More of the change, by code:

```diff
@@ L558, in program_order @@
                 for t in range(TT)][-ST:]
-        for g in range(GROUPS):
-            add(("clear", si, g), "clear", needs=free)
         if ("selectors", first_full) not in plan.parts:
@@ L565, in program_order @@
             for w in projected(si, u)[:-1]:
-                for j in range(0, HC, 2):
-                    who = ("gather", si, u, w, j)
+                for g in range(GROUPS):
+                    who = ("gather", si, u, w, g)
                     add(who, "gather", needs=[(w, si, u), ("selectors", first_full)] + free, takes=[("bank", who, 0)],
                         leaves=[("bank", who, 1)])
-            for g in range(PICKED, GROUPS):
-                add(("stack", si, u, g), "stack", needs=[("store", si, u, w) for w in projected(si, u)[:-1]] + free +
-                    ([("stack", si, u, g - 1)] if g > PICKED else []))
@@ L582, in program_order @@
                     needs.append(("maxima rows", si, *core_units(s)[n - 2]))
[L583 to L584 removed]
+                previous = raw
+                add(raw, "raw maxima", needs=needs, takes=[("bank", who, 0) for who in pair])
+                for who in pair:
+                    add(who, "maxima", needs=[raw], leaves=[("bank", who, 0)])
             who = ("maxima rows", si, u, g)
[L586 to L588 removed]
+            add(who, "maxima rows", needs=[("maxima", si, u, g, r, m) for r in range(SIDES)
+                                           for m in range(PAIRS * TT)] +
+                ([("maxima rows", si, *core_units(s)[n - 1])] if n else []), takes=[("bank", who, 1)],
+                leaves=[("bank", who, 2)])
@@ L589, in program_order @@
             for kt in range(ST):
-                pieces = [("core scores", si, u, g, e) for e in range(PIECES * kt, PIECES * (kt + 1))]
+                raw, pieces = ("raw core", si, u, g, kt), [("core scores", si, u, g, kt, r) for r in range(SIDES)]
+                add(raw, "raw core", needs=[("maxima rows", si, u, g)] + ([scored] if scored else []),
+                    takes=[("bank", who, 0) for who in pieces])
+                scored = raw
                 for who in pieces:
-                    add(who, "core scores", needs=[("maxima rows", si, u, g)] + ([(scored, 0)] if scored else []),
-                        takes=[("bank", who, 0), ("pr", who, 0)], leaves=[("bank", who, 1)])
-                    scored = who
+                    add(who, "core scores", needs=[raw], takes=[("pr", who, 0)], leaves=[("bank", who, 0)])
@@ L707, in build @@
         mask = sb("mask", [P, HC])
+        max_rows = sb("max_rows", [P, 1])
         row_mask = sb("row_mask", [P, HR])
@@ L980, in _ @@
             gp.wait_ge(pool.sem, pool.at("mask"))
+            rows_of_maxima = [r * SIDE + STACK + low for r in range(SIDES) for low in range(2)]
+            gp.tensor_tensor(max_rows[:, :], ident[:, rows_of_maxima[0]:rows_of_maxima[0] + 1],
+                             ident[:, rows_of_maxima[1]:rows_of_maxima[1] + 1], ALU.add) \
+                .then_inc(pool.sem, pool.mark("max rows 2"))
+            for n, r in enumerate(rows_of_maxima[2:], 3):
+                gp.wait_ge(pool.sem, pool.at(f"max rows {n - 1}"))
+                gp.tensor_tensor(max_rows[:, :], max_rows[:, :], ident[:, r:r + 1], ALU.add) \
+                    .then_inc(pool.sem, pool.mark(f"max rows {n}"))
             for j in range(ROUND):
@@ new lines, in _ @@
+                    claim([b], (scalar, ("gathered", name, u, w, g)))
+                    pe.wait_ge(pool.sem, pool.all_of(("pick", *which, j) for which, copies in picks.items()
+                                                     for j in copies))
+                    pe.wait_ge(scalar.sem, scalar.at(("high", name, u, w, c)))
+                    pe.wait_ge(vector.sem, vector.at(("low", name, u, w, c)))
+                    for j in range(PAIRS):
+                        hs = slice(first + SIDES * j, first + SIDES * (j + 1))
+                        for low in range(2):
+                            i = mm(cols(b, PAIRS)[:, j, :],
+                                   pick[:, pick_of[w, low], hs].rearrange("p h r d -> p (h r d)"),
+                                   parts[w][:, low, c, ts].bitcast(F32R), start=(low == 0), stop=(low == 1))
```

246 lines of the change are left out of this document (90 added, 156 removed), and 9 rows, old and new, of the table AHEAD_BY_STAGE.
__________
> _EXERCISE OBJECTIVE_:
Would you write out the data exactly as it reads?

> _PROBLEM SOLUTION_:
More of the change, by code:

```diff
@@ L558, in program_order @@
                 for t in range(TT)][-ST:]
-        for g in range(GROUPS):
-            add(("clear", si, g), "clear", needs=free)
         if ("selectors", first_full) not in plan.parts:
@@ L565, in program_order @@
             for w in projected(si, u)[:-1]:
-                for j in range(0, HC, 2):
-                    who = ("gather", si, u, w, j)
+                for g in range(GROUPS):
+                    who = ("gather", si, u, w, g)
                     add(who, "gather", needs=[(w, si, u), ("selectors", first_full)] + free, takes=[("bank", who, 0)],
                         leaves=[("bank", who, 1)])
-            for g in range(PICKED, GROUPS):
-                add(("stack", si, u, g), "stack", needs=[("store", si, u, w) for w in projected(si, u)[:-1]] + free +
-                    ([("stack", si, u, g - 1)] if g > PICKED else []))
@@ L582, in program_order @@
                     needs.append(("maxima rows", si, *core_units(s)[n - 2]))
[L583 to L584 removed]
+                previous = raw
+                add(raw, "raw maxima", needs=needs, takes=[("bank", who, 0) for who in pair])
+                for who in pair:
+                    add(who, "maxima", needs=[raw], leaves=[("bank", who, 0)])
             who = ("maxima rows", si, u, g)
[L586 to L588 removed]
+            add(who, "maxima rows", needs=[("maxima", si, u, g, r, m) for r in range(SIDES)
+                                           for m in range(PAIRS * TT)] +
+                ([("maxima rows", si, *core_units(s)[n - 1])] if n else []), takes=[("bank", who, 1)],
+                leaves=[("bank", who, 2)])
@@ L589, in program_order @@
             for kt in range(ST):
-                pieces = [("core scores", si, u, g, e) for e in range(PIECES * kt, PIECES * (kt + 1))]
+                raw, pieces = ("raw core", si, u, g, kt), [("core scores", si, u, g, kt, r) for r in range(SIDES)]
+                add(raw, "raw core", needs=[("maxima rows", si, u, g)] + ([scored] if scored else []),
+                    takes=[("bank", who, 0) for who in pieces])
+                scored = raw
                 for who in pieces:
-                    add(who, "core scores", needs=[("maxima rows", si, u, g)] + ([(scored, 0)] if scored else []),
-                        takes=[("bank", who, 0), ("pr", who, 0)], leaves=[("bank", who, 1)])
-                    scored = who
+                    add(who, "core scores", needs=[raw], takes=[("pr", who, 0)], leaves=[("bank", who, 0)])
@@ L707, in build @@
         mask = sb("mask", [P, HC])
+        max_rows = sb("max_rows", [P, 1])
         row_mask = sb("row_mask", [P, HR])
@@ L980, in _ @@
             gp.wait_ge(pool.sem, pool.at("mask"))
+            rows_of_maxima = [r * SIDE + STACK + low for r in range(SIDES) for low in range(2)]
+            gp.tensor_tensor(max_rows[:, :], ident[:, rows_of_maxima[0]:rows_of_maxima[0] + 1],
+                             ident[:, rows_of_maxima[1]:rows_of_maxima[1] + 1], ALU.add) \
+                .then_inc(pool.sem, pool.mark("max rows 2"))
+            for n, r in enumerate(rows_of_maxima[2:], 3):
+                gp.wait_ge(pool.sem, pool.at(f"max rows {n - 1}"))
+                gp.tensor_tensor(max_rows[:, :], max_rows[:, :], ident[:, r:r + 1], ALU.add) \
+                    .then_inc(pool.sem, pool.mark(f"max rows {n}"))
             for j in range(ROUND):
@@ new lines, in _ @@
+                    claim([b], (scalar, ("gathered", name, u, w, g)))
+                    pe.wait_ge(pool.sem, pool.all_of(("pick", *which, j) for which, copies in picks.items()
+                                                     for j in copies))
+                    pe.wait_ge(scalar.sem, scalar.at(("high", name, u, w, c)))
+                    pe.wait_ge(vector.sem, vector.at(("low", name, u, w, c)))
+                    for j in range(PAIRS):
+                        hs = slice(first + SIDES * j, first + SIDES * (j + 1))
+                        for low in range(2):
+                            i = mm(cols(b, PAIRS)[:, j, :],
+                                   pick[:, pick_of[w, low], hs].rearrange("p h r d -> p (h r d)"),
+                                   parts[w][:, low, c, ts].bitcast(F32R), start=(low == 0), stop=(low == 1))
```

246 lines of the change are left out of this document (90 added, 156 removed), and 9 rows, old and new, of the table AHEAD_BY_STAGE.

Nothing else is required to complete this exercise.